SAN And NAS Join Forces

Companies like Network Appliance were touting NAS, which handles storage on a file-system level, as the disruptive technology to the more costly and complicated SAN technology. That argument, of course, did not sit well with big systems makers like EMC, which argued that NAS appliances could not possibly be the answer for mission-critical data because of an inherent scalability problem. But this marketing battle quickly morphed into what became known as NAS and SAN convergence -- blurring the definitions of these architectures so much that, about four years ago, it prompted a technology editor from a storage magazine to ask during a vendor product briefing: "So when did NAS suddenly become SAN?"

Fast-forward to today: Now SAN and NAS are regarded as complementary technologies. Consider the white paper sponsored by Brocade Communications Systems, titled "Comparing Storage Area Networks and Network Attached Storage." The author acknowledges that NAS and SAN often are seen as competing technologies. But in truth, the two technologies serve different storage needs. While both satisfy the need for customers to remove, or lessen, the number of direct-attached storage within their environments, SANs are centralized systems with their own dedicated Fibre Channel networks, optimized for the transfer of large blocks of data and used for mission-critical database applications. NAS devices, on the other hand, are file-serving appliances accessed by workstations and servers through a network protocol such as TCP/IP.

Everyone is willing to accept that NAS and SAN have their own purposes. Even EMC long ago introduced a NAS appliance called Celerra. And last month, Hitachi Data Systems (HDS) announced NAS products that are the result of a VAR pact with Network Appliance. HDS initially revealed the deal last December, in which Network Appliance was going to build a NAS gateway device that would work as the central nervous system to an HDS NAS solution. The children of that union are HDS' Freedom Storage and HDS-NetApp Enterprise NAS Gateway models, which comprise the GF940, GF940c, GF960 and GF960c.
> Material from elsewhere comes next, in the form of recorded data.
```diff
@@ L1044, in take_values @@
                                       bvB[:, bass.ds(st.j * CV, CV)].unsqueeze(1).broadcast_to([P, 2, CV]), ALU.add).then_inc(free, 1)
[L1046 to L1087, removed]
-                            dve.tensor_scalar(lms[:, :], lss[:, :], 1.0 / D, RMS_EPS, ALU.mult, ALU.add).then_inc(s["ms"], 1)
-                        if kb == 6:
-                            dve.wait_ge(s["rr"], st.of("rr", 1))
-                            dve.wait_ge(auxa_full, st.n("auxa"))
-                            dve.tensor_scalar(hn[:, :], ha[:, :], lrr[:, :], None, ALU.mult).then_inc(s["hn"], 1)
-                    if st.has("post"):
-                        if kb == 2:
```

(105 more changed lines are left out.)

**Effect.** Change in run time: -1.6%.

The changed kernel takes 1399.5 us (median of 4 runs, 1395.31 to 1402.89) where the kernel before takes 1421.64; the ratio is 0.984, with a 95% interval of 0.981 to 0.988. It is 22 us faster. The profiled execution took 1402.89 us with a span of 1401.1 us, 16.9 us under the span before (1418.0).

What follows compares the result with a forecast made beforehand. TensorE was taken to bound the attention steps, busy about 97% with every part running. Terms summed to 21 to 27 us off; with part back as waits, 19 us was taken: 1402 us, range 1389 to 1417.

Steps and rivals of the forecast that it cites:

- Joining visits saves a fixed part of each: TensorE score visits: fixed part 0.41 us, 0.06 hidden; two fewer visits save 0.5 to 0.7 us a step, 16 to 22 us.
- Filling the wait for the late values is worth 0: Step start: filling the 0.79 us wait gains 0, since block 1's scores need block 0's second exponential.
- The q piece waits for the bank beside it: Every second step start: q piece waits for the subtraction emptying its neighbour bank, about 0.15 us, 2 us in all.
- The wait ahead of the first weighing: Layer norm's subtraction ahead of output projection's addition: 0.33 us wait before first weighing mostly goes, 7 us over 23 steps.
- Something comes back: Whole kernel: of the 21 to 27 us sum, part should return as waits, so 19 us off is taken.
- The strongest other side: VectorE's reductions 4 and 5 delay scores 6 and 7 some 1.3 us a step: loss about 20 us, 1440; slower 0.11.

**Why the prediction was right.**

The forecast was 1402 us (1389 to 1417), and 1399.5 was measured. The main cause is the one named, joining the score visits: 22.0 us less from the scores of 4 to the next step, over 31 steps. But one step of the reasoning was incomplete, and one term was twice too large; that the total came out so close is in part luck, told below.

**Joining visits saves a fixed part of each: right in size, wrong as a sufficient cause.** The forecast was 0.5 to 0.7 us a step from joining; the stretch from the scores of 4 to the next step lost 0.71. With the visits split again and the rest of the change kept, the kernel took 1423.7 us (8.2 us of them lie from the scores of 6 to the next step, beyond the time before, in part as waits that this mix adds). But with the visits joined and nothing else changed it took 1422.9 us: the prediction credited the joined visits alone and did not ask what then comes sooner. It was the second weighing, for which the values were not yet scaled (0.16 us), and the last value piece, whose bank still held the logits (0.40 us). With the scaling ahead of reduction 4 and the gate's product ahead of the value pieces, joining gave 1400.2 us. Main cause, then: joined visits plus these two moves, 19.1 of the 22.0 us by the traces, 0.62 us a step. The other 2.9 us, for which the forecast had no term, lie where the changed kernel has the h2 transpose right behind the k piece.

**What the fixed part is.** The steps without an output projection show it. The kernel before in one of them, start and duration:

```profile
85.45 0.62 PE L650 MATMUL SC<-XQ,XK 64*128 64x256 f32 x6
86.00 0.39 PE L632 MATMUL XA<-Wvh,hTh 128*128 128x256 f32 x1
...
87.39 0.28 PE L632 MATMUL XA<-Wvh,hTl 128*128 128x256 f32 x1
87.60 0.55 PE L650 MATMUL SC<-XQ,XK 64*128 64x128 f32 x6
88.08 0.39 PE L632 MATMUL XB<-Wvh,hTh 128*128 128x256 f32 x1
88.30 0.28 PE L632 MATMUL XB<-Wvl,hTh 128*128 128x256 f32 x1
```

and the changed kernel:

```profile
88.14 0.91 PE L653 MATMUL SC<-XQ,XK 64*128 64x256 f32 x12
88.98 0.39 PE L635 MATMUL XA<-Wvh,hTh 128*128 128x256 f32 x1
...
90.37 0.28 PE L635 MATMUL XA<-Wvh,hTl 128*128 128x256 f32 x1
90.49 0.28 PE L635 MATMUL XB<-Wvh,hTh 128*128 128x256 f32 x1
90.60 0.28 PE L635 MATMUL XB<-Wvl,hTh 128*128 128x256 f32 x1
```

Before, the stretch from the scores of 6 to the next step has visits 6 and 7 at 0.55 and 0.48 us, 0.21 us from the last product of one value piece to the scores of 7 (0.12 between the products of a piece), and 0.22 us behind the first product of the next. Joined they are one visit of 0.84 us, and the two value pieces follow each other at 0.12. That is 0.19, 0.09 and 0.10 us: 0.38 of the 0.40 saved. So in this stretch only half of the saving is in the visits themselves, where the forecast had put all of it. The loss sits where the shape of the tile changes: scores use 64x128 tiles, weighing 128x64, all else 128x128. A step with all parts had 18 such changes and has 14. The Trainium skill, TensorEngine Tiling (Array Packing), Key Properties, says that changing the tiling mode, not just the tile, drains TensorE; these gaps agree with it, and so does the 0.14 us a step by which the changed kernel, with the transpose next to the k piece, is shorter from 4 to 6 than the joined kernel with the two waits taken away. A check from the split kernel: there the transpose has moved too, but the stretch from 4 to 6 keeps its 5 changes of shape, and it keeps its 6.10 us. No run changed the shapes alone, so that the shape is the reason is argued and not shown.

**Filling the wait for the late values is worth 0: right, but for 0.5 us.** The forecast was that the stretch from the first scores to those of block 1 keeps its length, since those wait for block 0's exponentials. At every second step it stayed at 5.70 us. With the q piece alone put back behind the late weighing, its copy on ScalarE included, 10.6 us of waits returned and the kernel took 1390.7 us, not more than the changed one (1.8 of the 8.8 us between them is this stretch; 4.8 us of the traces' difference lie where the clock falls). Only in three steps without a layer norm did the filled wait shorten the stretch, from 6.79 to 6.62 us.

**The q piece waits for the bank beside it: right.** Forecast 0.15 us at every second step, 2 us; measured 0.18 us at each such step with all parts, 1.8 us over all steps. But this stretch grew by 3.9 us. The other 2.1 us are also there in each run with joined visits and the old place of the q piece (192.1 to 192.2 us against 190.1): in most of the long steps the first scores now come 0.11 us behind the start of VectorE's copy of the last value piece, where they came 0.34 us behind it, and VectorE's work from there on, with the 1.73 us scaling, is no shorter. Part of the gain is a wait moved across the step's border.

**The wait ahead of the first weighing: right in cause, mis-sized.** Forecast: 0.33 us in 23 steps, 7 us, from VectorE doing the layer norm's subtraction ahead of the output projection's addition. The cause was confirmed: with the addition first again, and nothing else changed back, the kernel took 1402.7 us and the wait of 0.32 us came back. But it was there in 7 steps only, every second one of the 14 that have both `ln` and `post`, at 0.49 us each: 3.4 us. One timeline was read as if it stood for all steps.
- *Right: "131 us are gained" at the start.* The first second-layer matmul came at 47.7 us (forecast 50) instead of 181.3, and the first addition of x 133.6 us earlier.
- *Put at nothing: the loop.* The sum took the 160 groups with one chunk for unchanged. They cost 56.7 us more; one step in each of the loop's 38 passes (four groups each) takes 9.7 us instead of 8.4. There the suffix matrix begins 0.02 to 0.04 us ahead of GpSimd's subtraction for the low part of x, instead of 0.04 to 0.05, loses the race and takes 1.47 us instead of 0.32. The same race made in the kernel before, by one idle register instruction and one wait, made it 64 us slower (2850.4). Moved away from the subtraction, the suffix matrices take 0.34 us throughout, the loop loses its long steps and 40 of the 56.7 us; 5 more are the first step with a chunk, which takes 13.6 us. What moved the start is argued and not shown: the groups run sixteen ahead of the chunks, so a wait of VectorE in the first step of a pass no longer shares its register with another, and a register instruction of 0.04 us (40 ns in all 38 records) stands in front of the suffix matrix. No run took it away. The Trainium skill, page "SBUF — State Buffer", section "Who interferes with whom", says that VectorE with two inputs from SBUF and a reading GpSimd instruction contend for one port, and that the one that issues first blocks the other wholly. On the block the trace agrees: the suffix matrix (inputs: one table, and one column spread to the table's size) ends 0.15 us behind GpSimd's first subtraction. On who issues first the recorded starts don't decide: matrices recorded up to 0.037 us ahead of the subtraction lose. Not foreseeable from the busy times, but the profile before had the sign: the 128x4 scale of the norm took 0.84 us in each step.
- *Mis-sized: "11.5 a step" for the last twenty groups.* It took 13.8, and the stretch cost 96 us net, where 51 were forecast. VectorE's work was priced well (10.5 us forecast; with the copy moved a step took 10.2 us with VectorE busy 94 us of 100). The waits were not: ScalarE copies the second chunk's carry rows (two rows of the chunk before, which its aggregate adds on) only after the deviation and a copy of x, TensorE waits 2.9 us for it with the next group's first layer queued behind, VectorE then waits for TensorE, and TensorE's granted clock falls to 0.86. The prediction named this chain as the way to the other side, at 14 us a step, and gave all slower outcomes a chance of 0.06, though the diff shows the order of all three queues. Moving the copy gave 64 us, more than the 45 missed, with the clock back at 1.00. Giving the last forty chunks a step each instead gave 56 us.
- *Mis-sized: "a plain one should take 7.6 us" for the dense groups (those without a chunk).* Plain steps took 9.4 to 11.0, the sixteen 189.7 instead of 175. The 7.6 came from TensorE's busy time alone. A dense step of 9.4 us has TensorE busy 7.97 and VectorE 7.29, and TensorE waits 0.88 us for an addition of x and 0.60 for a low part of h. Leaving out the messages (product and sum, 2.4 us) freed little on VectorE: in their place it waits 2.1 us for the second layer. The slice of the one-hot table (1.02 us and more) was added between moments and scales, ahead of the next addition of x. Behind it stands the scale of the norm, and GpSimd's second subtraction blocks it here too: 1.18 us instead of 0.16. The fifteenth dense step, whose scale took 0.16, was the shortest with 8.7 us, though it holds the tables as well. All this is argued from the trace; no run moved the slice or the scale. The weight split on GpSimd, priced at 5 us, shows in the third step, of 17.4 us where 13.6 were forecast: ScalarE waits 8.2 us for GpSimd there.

Executives say HDS will be the sole VAR of the rack-mounted gateways, which include Network Appliance's Data On Tap operating system as well as the company's WAFL file system. Certain gateway models, such as the GF960c, work with HDS' high-end Lightning subsystem, while other models work with the HDS midrange Thunder disk subsystems. The Lightning and Thunder devices view the HDS gateway as just another server. So why bother to create a NAS gateway seen as just another server by the SAN-based disk arrays? The key reason is to solve the scalability limitation of NAS appliances, says Kevin Sampson, director of marketing for NAS at HDS. Moreover, it helps streamline the backup and recovery process between NAS and SAN. Any third-party backup software works the same on the HDS gateway as for SANs.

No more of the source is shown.